I should really look into the group capabilities more... some ideas you mentioned were cool... my groups are always mix+edit and I just use them for solo and mute. Starting to use VCA faders tho, pretty handy when you don't want an AUX.
 
@greyskull: you're using the analog channel on nearly ever channel in pt. do you have a favorite setting you're using all the time? i'm using the le version.
 
I use group tracks

so Snare - with snare top and snare bottom plus a additional drumagog track
Toms - stereo group with all the toms
Overheads - with the overheads (obviously)
Drums - overall, everythign else goes into this so once the drums are balanced i can just treat them as a single element.
Guitars - all guitars go into this
Vocals - all vocals into this, if the song has clean vocals and growled vocals i use 2 separate groups then

For effects I normally have a reverb master bus and if i'm trying to save CPU I even have a default compressor or delays or any other effect tracks.
 
Alright so I set up a massive template last night but found myself running out of busses! I managed in the end but don't have as much submixing control as I was hoping for. Not a big deal though, will just have to reconsider how I am doing things. Instead of having a kick buss, snare buss, etc for combining samples and multiple mics, I will probably just create mix groups and disable the linking of groups between the mix and edit window. Pretty stoked on how it turned out overall though, should be pretty easy to get any sessions rolling now.

Only sort of annoying thing, there's no way to solo an aux track and have it play everything it's being sent without soloing all of the tracks sending to it as well is there? I don't really expect to be able to do this really but I know Logic did it which was handy... Is there an easy way to solo a submix without 25 clicks or do I have to resort to making a mix group for all those tracks and enabling/disabling as required? If that's the case it almost makes sense to not use busses at all to submixing those tracks unless there is group processing I need to do like drumbuss compression... It's just nice having submixes all together in the mix window to adjust the balance between large groups at once like all drums, all gtrs, bass, all vox, etc without having to move all the faders for each element of the submix as I would have to do without the buss.
 
command click the Solo button = solo safe
I think that's what you're getting at.

No sorry you misunderstood, what I mean is this. If I have an aux channel called Drumbus with all my drumtracks bussed to it, I want to be able to hit solo on the aux track and hear just my drums.
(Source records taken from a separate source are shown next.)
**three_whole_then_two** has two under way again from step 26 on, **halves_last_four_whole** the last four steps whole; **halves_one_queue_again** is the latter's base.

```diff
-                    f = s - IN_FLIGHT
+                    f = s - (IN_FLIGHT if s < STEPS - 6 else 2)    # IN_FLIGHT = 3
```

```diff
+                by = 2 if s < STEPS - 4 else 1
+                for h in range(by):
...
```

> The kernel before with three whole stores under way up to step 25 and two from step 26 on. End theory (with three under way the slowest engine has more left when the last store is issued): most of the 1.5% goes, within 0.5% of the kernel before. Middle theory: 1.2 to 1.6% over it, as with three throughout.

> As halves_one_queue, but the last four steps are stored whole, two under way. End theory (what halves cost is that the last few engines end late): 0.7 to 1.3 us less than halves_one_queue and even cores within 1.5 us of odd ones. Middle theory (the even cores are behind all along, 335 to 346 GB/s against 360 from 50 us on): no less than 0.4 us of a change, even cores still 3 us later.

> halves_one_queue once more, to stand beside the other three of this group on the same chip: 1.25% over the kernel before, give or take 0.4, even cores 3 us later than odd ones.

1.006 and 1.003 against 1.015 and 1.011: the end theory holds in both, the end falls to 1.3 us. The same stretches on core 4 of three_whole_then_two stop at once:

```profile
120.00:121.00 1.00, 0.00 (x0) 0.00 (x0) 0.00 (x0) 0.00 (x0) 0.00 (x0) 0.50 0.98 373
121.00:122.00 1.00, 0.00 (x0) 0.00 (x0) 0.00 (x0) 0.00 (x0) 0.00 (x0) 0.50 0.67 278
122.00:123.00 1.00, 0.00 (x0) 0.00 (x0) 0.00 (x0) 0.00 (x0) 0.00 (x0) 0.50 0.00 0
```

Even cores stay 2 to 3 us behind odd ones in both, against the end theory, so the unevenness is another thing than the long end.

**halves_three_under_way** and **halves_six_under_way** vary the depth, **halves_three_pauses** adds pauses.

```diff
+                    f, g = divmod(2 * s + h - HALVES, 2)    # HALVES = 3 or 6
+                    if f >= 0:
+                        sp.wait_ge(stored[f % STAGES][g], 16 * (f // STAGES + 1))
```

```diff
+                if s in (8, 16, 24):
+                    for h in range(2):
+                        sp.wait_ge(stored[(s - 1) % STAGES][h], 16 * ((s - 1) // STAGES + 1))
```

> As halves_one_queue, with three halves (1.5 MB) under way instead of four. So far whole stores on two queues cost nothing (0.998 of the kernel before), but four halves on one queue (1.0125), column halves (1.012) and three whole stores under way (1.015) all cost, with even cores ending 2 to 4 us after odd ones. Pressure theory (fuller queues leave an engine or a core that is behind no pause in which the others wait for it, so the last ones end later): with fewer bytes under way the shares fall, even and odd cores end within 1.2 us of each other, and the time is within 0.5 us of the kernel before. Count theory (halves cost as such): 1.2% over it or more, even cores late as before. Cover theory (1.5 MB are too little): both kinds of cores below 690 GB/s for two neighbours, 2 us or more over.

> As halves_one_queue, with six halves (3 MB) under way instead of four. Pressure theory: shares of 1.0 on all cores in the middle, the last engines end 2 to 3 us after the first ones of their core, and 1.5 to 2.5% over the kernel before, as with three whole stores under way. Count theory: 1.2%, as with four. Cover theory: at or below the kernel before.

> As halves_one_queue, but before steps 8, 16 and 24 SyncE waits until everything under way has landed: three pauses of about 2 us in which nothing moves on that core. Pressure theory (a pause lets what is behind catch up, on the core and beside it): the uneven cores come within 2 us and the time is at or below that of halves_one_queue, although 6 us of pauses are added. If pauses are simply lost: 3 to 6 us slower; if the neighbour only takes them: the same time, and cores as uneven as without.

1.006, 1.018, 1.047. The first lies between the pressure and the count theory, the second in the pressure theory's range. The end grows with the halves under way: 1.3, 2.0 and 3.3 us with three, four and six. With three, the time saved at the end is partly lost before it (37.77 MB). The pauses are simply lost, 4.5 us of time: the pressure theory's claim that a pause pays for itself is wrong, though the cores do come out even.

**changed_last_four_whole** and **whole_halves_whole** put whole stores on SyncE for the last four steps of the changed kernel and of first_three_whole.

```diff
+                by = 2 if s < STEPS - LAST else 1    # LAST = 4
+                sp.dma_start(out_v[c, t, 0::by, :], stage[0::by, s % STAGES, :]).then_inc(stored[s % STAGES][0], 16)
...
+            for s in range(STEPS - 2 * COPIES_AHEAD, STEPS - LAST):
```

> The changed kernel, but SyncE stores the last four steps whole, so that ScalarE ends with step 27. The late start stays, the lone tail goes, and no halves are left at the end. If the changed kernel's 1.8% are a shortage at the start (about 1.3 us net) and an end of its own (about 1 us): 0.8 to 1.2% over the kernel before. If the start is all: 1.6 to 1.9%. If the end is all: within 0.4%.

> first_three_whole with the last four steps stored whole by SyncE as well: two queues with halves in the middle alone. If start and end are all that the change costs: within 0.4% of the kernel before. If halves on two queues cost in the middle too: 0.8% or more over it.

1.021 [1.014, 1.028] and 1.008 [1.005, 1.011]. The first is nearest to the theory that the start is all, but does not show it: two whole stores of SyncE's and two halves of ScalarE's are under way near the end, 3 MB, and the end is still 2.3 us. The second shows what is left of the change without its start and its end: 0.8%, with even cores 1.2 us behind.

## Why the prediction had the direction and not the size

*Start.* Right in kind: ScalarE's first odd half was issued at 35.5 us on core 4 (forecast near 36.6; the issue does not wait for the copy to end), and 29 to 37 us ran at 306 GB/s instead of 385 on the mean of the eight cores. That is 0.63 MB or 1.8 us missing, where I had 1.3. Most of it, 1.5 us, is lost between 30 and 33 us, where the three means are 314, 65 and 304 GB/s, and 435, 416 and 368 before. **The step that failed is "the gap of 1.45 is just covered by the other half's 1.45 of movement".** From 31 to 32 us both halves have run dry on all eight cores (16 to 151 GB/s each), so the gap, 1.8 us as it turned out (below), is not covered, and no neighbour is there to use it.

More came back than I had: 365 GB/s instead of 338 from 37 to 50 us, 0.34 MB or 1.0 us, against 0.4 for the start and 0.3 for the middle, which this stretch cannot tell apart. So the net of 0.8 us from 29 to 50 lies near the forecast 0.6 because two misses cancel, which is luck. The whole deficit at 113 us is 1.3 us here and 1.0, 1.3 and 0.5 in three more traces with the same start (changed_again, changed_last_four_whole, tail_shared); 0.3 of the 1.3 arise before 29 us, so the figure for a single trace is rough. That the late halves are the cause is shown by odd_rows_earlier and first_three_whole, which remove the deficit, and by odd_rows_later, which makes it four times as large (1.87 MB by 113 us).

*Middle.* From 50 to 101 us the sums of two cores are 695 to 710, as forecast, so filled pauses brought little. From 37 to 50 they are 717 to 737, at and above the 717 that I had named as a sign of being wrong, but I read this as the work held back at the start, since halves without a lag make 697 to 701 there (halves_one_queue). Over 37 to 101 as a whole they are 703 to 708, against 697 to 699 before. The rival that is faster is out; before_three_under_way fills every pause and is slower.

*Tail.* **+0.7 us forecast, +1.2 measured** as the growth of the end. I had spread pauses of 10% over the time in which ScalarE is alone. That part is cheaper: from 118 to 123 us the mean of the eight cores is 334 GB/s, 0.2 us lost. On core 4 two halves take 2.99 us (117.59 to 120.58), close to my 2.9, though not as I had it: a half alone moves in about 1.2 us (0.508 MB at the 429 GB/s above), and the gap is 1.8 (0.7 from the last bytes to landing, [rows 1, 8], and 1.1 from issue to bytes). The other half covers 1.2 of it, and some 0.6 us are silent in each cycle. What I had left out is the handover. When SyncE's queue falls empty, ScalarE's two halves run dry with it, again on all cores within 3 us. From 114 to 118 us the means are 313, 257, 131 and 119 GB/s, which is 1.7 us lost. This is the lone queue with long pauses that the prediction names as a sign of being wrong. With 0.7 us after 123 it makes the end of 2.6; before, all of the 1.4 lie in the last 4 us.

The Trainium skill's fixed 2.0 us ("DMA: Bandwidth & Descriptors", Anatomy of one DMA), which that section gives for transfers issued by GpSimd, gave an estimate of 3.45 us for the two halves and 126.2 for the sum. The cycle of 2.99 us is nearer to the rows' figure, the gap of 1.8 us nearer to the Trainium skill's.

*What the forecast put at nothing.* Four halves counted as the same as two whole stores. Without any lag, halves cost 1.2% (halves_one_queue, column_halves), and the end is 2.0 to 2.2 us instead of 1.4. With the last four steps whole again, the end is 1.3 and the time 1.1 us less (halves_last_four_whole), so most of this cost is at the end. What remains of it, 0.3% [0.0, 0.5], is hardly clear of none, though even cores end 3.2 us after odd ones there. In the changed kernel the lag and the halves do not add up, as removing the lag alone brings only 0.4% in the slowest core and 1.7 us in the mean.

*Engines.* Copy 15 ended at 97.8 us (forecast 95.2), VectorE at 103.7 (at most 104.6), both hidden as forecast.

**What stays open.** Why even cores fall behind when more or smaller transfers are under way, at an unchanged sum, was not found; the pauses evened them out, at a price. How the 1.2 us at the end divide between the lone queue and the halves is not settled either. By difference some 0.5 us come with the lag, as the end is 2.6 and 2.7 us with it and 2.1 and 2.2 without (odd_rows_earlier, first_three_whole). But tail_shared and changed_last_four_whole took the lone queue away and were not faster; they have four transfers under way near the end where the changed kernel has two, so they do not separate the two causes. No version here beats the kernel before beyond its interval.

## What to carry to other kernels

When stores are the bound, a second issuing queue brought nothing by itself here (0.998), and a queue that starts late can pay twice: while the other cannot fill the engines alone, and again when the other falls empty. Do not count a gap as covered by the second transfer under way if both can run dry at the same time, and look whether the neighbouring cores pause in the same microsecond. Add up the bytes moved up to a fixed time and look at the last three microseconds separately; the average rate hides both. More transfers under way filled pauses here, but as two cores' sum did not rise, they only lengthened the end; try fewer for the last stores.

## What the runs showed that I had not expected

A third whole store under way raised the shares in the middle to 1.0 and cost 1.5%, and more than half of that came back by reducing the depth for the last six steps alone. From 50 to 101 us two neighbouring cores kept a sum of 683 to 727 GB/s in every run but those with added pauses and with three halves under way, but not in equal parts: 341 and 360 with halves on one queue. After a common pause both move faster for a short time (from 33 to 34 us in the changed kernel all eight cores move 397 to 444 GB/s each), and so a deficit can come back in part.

Instead, I have to hit solo on the kick, kicktrig1, kicktrig2, snare top, snare bottom, snaretrig, tom 1, tom 2, tom 3, overheads, hats, ride, etc. I can group them all yeah and solo them that way, but then what is th point in having an Aux to control overall drum level when all the faders are linked in the mix group anyways? I still hate logic but that was a cool feature. Reaper let's me do it too, with it's track folder structure which I always thought was a brilliant and very intuitive way of handling submixes.